I testi sulla leadership sono comunque una quantità spropositata ed è
davvero difficile orientarsi. Se lo ritenete il caso magari posso allegare una
piccola bibliografia...
Prima di salutarci vuoi
dirci qualcosa di te e del tuo lavoro?
Volentieri: mi chiamo Massimo Borgatti, ho 37 anni, sono ingegnere
gestionale e dal 1997 lavoro nelle organizzazioni private e pubbliche.
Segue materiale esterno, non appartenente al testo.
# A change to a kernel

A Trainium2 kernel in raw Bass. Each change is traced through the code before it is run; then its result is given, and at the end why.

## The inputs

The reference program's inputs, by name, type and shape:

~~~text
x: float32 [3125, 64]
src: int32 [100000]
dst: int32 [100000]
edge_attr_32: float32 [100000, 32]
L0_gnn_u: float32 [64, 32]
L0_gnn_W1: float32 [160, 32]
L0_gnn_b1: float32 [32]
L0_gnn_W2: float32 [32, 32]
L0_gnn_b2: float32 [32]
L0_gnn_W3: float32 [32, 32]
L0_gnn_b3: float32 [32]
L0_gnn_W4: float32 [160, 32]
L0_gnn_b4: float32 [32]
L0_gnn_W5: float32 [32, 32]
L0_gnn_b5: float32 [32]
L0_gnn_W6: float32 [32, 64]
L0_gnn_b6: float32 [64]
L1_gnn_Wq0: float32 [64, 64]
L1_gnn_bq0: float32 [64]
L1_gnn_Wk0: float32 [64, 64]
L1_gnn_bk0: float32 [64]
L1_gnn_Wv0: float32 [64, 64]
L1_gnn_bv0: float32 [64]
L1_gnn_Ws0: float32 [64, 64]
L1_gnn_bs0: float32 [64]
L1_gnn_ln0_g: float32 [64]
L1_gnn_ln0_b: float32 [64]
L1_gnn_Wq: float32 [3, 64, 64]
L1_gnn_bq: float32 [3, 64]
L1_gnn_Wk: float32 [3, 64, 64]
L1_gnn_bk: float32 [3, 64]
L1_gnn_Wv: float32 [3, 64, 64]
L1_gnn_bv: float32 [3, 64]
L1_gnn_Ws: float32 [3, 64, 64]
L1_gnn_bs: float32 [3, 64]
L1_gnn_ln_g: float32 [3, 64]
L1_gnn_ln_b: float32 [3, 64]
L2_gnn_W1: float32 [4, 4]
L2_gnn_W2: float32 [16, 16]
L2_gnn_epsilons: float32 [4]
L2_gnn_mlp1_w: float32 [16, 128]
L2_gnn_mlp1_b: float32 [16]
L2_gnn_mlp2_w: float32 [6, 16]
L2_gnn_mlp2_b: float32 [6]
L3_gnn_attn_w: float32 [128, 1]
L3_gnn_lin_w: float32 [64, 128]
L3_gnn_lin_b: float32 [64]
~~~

Mi
occupo di consulenza organizzativa, di gestione delle risorse umane e di
formazione (sulle tematiche della leadership e dello sviluppo delle
competenze manageriali).
Ancora un accenno al testo sul quale sto lavorando. Si intitolerà:
SCIAMANAGER “la via dell’Impeccabilità” (probabile edizione: Il Punto
di Incontro) e presenterà un approccio al management e alla leadership
basato sulla rivisitazione e sull’adattamento ai tempi moderni e ai contesti
organizzativi, della conoscenza delle tradizioni sciamaniche sud americane. I
concetti chiave di questo approccio sono: la convinzione che tutto è energia
(il pensiero, le emozioni e la materia) e l’importanza della consapevolezza
nella gestione dell’energia (impeccabilità) come chiave di efficacia
nell’espressione di sé. Nel testo approfondirò inoltre le applicazioni pratiche
nel mondo aziendale e nell’esercizio della leadership di queste conoscenze,
anche attraverso l’uso di tecniche specifiche provenienti da queste tradizioni.